Watson Studio on Cloud Pak for Data
Version: 6.5.0 Included IBM
Description
The architecture of Watson Studio is centered around the project. Data scientists and business analysts use projects to organize resources and analyze data.
You can have these types of resources in a project:
- Collaborators are the people on the team who work with the data.
- Data assets point to your data that is either in uploaded files or accessed through connections to data sources.
- Operational assets are the objects you create, such as scripts and models, to run code on data.
- Other types of assets that provide components, templates, or other information.
- Tools are the software you use to derive insights from data.
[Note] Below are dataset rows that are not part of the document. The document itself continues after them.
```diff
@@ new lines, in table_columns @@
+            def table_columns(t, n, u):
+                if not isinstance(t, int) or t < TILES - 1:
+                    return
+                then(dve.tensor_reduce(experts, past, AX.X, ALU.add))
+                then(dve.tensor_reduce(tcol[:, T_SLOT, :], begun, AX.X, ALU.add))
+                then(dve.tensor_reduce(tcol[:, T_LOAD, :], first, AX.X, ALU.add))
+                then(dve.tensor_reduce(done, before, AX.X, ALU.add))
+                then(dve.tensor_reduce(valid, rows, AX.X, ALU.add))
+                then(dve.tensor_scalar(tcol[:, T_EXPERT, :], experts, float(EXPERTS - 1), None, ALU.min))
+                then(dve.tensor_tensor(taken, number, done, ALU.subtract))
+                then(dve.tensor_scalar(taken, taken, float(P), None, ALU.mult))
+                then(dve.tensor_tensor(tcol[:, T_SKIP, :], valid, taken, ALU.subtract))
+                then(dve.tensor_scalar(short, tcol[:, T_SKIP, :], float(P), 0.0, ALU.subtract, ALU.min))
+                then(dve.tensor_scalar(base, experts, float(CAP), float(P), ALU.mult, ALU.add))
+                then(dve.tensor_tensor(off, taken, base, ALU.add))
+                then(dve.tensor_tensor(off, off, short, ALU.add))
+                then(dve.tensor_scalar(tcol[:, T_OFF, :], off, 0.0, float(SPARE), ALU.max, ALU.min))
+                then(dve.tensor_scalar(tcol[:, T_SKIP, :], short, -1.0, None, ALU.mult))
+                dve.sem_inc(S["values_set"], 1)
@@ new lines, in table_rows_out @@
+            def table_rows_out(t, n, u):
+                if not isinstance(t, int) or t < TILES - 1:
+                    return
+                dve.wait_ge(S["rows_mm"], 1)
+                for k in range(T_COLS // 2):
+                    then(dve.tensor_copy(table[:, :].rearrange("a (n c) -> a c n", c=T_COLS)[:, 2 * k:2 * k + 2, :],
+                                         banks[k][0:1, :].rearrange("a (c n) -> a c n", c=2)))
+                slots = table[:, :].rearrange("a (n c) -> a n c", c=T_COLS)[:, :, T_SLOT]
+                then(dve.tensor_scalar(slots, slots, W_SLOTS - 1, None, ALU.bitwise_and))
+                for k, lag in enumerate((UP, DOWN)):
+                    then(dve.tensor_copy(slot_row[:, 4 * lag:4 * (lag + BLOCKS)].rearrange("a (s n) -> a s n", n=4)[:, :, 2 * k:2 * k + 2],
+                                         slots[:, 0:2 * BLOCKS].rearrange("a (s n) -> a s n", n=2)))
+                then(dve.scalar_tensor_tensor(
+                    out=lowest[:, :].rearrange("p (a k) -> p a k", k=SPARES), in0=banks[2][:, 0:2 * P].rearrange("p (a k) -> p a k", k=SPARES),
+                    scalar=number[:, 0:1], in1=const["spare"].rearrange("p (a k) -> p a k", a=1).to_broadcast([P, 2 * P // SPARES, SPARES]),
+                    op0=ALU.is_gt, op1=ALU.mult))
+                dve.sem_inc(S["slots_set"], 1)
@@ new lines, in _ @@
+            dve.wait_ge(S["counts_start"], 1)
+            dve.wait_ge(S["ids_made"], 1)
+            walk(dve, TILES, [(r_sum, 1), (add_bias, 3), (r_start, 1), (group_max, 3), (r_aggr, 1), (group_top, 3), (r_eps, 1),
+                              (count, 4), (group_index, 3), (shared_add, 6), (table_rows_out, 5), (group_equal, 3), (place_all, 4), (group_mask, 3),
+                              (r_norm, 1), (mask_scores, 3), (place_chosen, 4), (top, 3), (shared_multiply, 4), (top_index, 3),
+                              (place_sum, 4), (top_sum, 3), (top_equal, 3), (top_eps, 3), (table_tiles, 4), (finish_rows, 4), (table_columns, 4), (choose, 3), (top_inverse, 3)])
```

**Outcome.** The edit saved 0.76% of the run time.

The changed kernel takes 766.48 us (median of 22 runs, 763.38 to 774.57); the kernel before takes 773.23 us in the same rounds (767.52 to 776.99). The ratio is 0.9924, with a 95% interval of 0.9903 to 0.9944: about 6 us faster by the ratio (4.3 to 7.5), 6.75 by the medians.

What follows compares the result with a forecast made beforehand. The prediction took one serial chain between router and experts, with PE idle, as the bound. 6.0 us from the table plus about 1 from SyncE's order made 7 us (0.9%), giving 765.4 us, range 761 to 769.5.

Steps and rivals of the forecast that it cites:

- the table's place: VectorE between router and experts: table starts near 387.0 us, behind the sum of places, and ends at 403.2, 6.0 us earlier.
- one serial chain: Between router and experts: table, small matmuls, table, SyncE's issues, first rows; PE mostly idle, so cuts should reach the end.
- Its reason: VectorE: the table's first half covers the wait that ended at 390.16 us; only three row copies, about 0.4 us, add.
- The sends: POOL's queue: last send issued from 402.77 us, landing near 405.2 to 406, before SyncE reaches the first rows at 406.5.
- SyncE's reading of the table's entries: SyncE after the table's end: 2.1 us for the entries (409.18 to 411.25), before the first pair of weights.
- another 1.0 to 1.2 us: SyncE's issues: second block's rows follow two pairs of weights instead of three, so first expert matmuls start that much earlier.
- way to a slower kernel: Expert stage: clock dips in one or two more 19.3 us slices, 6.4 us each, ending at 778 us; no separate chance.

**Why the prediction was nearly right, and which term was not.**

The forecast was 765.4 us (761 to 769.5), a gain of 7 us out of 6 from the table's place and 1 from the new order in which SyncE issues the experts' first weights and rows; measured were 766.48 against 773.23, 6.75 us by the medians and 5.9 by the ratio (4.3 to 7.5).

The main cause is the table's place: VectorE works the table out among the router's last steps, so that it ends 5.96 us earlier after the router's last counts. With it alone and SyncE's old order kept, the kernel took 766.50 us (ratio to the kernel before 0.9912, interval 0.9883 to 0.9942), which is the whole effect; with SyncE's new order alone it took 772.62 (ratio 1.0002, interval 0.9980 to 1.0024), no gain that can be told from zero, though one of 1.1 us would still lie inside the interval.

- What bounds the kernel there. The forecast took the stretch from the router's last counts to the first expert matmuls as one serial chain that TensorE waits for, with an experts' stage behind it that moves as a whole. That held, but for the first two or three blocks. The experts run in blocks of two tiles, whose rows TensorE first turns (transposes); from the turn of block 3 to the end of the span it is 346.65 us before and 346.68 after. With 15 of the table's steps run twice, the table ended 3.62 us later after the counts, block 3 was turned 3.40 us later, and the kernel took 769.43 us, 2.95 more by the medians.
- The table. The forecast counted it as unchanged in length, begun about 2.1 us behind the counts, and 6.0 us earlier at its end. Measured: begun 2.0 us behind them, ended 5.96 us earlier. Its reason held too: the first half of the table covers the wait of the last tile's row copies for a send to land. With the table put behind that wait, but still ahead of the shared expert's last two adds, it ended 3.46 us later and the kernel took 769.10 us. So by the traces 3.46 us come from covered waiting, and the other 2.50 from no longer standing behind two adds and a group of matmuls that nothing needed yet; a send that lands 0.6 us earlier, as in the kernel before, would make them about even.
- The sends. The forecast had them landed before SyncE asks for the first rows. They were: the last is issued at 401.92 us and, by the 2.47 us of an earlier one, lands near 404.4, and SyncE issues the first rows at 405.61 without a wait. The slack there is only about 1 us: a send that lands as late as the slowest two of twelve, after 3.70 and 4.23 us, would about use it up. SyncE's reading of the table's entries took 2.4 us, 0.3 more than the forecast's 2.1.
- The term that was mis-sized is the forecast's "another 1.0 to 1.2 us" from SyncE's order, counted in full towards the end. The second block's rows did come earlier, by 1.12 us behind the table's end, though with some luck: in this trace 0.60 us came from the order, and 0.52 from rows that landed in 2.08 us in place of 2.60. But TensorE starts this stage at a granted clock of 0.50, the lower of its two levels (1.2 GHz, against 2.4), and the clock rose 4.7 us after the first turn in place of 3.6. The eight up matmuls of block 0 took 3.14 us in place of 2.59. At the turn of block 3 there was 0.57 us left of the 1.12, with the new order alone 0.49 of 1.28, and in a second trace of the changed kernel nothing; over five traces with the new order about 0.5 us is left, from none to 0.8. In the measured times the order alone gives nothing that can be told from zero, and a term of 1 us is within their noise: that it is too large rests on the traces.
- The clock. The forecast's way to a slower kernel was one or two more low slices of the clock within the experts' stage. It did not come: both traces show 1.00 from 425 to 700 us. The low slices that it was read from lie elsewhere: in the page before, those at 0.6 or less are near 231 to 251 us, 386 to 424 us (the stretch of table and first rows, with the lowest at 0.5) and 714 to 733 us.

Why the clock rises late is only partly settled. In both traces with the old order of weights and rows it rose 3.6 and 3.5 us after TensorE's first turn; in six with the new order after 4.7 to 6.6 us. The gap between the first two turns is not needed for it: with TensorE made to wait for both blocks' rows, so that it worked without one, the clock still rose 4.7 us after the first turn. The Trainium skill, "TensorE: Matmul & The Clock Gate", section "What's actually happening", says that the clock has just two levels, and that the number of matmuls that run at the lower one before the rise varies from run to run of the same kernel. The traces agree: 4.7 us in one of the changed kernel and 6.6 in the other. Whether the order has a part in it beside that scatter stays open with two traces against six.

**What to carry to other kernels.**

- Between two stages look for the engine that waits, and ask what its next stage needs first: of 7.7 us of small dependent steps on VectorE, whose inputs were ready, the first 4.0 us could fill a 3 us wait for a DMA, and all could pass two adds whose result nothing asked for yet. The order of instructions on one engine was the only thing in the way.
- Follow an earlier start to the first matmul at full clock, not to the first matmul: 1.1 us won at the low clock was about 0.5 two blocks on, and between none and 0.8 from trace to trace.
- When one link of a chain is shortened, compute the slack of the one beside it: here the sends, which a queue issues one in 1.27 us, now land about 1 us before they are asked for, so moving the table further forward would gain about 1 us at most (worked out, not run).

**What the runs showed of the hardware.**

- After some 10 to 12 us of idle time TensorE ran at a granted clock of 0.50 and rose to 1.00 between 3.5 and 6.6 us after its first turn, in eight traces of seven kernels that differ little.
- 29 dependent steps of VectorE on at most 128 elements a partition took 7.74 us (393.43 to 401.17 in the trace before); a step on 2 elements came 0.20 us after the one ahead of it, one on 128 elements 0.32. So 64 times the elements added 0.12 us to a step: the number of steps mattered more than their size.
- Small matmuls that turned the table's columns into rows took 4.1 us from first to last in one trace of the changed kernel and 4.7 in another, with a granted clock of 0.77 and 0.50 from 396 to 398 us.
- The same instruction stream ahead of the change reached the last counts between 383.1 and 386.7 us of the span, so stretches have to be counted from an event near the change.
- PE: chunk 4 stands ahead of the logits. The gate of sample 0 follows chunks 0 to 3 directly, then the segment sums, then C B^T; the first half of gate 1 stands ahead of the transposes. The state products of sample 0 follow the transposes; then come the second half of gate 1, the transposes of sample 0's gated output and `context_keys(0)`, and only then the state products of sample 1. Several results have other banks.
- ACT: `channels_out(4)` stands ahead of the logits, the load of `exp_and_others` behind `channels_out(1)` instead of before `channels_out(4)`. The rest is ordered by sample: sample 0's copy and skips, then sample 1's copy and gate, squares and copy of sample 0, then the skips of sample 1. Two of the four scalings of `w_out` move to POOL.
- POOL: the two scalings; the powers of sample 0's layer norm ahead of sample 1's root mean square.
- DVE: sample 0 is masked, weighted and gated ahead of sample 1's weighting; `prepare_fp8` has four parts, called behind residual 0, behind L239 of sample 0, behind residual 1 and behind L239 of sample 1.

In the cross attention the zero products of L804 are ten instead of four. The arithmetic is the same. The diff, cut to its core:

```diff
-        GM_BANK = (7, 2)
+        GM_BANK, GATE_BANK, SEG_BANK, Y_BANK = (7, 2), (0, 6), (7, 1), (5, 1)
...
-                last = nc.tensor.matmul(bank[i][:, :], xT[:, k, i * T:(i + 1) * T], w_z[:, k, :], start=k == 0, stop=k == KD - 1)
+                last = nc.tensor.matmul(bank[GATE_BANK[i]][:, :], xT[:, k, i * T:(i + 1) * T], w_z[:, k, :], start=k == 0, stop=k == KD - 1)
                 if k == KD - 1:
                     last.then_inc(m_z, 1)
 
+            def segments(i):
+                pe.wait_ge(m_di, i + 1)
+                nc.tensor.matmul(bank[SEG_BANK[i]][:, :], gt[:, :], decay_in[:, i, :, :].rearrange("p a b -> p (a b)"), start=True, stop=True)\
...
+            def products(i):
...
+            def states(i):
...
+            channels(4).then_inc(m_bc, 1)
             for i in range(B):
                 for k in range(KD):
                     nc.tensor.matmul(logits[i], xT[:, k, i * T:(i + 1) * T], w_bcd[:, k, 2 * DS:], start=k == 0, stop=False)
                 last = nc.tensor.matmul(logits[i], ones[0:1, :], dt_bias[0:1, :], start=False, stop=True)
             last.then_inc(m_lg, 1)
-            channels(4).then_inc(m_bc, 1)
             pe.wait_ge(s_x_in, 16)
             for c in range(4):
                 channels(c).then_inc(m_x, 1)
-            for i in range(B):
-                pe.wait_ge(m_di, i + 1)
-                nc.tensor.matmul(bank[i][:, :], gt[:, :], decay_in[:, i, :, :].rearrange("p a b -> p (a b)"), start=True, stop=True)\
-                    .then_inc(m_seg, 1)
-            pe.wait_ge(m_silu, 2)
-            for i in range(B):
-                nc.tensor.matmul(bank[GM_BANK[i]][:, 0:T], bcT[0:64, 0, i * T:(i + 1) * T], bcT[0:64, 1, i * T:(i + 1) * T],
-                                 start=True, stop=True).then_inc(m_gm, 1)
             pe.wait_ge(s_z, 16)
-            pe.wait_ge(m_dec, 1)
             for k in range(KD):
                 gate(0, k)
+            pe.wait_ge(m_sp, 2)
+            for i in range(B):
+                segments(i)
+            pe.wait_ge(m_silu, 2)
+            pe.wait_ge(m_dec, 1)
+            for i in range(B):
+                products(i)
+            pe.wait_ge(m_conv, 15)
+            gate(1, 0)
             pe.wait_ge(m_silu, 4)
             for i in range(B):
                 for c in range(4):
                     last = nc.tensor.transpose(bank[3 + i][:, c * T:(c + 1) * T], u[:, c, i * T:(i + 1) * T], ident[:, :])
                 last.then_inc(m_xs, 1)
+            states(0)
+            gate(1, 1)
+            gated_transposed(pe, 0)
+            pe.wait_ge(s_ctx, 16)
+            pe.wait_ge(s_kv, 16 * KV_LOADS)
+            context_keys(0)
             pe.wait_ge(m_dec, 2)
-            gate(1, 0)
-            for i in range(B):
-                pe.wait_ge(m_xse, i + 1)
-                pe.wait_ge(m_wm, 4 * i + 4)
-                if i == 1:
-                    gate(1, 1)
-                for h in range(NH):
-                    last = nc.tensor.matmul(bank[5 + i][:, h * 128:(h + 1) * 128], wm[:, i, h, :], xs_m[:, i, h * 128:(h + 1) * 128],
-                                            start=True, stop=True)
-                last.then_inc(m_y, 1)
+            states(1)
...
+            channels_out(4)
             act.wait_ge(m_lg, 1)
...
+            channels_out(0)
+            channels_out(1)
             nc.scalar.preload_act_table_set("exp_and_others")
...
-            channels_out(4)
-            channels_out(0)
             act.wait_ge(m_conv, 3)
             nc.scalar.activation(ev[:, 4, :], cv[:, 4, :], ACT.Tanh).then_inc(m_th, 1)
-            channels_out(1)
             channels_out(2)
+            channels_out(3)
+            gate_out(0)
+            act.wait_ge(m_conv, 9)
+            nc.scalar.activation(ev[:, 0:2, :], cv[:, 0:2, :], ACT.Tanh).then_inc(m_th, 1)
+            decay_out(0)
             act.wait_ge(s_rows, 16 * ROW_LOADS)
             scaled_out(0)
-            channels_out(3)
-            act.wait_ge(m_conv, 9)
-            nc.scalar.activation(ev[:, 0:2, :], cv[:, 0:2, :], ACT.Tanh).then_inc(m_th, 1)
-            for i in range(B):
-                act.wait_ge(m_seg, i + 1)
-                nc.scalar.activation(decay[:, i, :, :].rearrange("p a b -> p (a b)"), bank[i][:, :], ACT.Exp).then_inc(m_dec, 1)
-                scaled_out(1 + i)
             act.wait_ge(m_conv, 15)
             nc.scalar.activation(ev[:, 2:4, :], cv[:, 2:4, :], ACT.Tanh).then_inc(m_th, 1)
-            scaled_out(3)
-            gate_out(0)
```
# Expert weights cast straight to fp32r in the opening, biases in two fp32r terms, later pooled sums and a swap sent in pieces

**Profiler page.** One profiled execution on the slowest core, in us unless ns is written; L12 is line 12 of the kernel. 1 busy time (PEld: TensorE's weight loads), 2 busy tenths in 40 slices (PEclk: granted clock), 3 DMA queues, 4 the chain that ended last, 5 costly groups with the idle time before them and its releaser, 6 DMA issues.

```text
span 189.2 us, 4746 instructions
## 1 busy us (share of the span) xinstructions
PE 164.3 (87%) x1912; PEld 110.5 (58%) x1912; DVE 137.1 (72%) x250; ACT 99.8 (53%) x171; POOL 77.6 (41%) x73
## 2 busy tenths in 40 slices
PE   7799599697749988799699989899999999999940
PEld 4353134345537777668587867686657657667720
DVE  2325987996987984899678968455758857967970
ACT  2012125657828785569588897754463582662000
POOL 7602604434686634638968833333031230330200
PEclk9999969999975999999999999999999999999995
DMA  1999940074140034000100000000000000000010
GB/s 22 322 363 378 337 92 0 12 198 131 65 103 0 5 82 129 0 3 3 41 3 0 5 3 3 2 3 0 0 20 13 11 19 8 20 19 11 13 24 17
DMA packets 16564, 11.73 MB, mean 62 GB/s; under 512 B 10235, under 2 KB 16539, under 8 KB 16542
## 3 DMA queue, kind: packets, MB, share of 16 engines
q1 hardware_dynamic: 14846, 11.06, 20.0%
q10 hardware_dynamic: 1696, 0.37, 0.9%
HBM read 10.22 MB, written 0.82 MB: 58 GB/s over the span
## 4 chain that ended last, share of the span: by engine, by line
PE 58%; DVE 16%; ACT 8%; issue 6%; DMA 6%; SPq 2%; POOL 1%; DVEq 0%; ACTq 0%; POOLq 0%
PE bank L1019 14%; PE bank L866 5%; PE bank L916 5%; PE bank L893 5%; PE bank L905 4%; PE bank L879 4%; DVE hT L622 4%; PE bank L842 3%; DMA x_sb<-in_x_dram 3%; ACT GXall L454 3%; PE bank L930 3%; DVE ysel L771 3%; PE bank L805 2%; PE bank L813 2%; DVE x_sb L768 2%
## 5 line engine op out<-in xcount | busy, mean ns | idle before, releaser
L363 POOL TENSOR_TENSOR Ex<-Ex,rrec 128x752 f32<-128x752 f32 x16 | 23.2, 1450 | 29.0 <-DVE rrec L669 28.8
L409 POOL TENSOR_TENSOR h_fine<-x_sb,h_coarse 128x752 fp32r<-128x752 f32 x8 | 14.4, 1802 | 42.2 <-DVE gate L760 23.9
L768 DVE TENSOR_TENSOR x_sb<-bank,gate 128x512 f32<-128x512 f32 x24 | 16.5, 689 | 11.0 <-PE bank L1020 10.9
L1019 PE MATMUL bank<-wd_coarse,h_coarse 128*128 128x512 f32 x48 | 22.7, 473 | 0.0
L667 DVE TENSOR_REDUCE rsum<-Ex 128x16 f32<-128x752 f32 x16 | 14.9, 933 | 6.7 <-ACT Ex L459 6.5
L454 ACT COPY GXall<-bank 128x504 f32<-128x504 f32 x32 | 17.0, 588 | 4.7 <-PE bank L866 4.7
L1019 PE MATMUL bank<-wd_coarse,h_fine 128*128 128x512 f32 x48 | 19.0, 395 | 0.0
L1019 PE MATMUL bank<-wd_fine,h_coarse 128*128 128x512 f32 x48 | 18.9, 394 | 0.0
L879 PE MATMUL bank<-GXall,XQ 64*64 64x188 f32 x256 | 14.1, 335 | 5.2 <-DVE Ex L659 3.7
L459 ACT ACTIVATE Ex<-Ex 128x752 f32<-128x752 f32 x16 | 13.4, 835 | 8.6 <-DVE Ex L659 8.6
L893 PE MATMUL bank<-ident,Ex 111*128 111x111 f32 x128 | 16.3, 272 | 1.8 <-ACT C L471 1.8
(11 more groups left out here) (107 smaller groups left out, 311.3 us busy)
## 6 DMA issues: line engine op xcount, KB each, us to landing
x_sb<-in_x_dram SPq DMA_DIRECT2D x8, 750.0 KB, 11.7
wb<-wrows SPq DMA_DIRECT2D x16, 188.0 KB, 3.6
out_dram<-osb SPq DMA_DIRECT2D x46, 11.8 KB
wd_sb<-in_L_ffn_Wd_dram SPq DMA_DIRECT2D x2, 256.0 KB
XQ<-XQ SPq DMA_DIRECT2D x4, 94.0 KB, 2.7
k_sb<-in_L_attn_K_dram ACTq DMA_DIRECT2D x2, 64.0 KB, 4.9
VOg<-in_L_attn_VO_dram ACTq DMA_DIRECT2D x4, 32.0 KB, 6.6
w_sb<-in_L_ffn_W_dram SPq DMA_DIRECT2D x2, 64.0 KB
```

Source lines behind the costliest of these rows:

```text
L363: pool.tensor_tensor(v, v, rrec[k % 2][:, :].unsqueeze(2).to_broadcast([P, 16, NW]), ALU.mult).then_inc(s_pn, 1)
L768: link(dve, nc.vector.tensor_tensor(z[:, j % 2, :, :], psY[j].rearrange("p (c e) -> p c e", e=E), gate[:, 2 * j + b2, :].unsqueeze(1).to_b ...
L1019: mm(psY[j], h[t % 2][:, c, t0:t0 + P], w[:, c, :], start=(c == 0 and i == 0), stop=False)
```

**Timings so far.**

These tools are included with the
Watson Studio service:
- Data Refinery: Prepare and visualize data.
- Jupyter notebook editor: Code Jupyter notebooks.
- JupyterLab IDE: Code Jupyter notebooks and Python scripts with Git integration. Other project tools require additional services. See the lists of supplemental and related services.
- Federated learning: Train models on remote parties without sharing data.
- Pipelines: Automate end-to-end flows of data or models.
Watson Studio projects fully integrate with the catalogs and deployment spaces:
- Catalogs are provided by the Watson Knowledge Catalog service
- You can easily move assets between projects and catalogs.
- Catalogs and projects support the same types of data assets.
- Data protection rules are enforced on catalog assets that you add to projects.
- Without the Watson Knowledge Catalog service, you can create one catalog without any governance capabilities to share assets between projects.
- Deployment spaces to view and manage model and other types of deployments.
- You can easily move assets between projects and deployment spaces.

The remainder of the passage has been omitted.